Basic Junction Transistor Circuit Configurations
As in the case of the thermionic valve, there are a number of layouts, in addition to the simple single transistor amplifier shown in Figure 9.4 or the two-stage amplifier of Figure 9.5, that can be used to provide a voltage gain or to perform an impedance transformation function. There is, for example, the grounded base layout of Figure 9.6, which has a very low input impedance, a high output impedance, and a very good HF response. This circuit is far from being only of academic interest in the audio field in that it can provide, for example, a very effective low input impedance amplifier circuit for a moving coil pick-up cartridge. I showed a circuit of this type, dating from about 1980, in an earlier book (Audio Electronics, Newnes, 1995, p. 133).

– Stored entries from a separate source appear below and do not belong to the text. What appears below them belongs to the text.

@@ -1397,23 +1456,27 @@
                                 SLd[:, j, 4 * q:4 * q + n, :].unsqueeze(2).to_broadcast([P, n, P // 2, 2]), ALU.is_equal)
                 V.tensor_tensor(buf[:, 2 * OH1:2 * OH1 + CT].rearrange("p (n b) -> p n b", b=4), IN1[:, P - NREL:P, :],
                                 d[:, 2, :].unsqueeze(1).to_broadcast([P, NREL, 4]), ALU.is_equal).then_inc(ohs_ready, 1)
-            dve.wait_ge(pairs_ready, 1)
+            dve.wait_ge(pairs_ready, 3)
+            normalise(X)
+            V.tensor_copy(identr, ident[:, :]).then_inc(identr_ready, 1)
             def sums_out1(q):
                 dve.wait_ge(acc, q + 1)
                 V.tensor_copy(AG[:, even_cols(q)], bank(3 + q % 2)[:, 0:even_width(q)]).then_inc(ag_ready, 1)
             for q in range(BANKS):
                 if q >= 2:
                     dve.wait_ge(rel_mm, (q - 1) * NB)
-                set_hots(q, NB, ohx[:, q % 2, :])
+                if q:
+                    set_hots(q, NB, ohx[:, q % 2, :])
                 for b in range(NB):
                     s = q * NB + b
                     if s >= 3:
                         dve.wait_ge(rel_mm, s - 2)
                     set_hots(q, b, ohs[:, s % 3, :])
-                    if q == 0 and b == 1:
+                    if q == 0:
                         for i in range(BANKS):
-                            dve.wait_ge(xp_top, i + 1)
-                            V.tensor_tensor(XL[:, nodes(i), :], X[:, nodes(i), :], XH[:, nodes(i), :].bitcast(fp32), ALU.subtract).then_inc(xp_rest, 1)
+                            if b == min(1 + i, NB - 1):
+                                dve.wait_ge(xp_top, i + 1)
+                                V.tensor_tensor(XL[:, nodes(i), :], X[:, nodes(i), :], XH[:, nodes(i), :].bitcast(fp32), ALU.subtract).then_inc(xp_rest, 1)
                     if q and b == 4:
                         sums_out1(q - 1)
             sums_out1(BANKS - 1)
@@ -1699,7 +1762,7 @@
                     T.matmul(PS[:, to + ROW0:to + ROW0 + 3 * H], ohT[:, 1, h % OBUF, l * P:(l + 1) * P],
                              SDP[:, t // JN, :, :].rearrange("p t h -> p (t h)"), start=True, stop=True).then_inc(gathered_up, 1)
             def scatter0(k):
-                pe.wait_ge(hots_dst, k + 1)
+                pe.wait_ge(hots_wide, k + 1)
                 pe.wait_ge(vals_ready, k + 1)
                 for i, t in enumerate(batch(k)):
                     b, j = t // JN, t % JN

The cascode layout is also used very widely as a voltage amplifier stage, using a circuit arrangement of the kind shown in Figure 9.7(a). As in the case of the valve amplifier stage, this circuit gives very good input/output isolation and an excellent HF performance due to its freedom from capacitative feedback from output to input. It can also be rearranged, as shown in Figure 9.7(b), so that the input stage acts as an emitter–follower, which gives a very high input impedance.
The long-tailed pair layout, shown in its simplest form in Figure 9.8(a), gives a very good input/output isolation; also, because it is of its nature a push–pull layout, it gives a measure of reduction in even-order harmonic distortion. Its principal advantage, and the reason why this layout is normally used, is that it allows, if the tail resistor (R1) is returned to a –ve supply rail, both of the input signal ports to be referenced to the 0-V line—a feature that is enormously valuable in DC amplifying systems. The designer may sometimes seek to improve the performance of the circuit block by using a high impedance (active) tail in place of a simple resistor, as shown in Figure 9.8(b). This will lessen the likelihood of unwanted signal breakthrough from the –ve supply rail, as well as ensuring a greater degree of dynamic balance, and signal transfer, between the two halves.
Although like all solid-state amplifying systems it is free from the bugbears of hum and noise intrusion from the heater supply of a valve amplifying stage—likely in any valve
amplifier where there is a high impedance between cathode and ground—it is less good from the point of view of thermal noise than a similar single stage amplifier, partly because there is an additional device in the signal line and partly because the gain of a long-tailed pair layout will only be half that of a comparable single device gain stage. This arises because if a voltage increment is applied to the base of Q1, then the Q1 emitter will only rise half of that amount due to the constraint from Q2, which will also see, but in opposite phase and halved in size, the same voltage increment. This allows, as in the case of the valve phase splitter, a very close similarity, but in opposite phase, of the output currents at Q1 and Q2 collectors.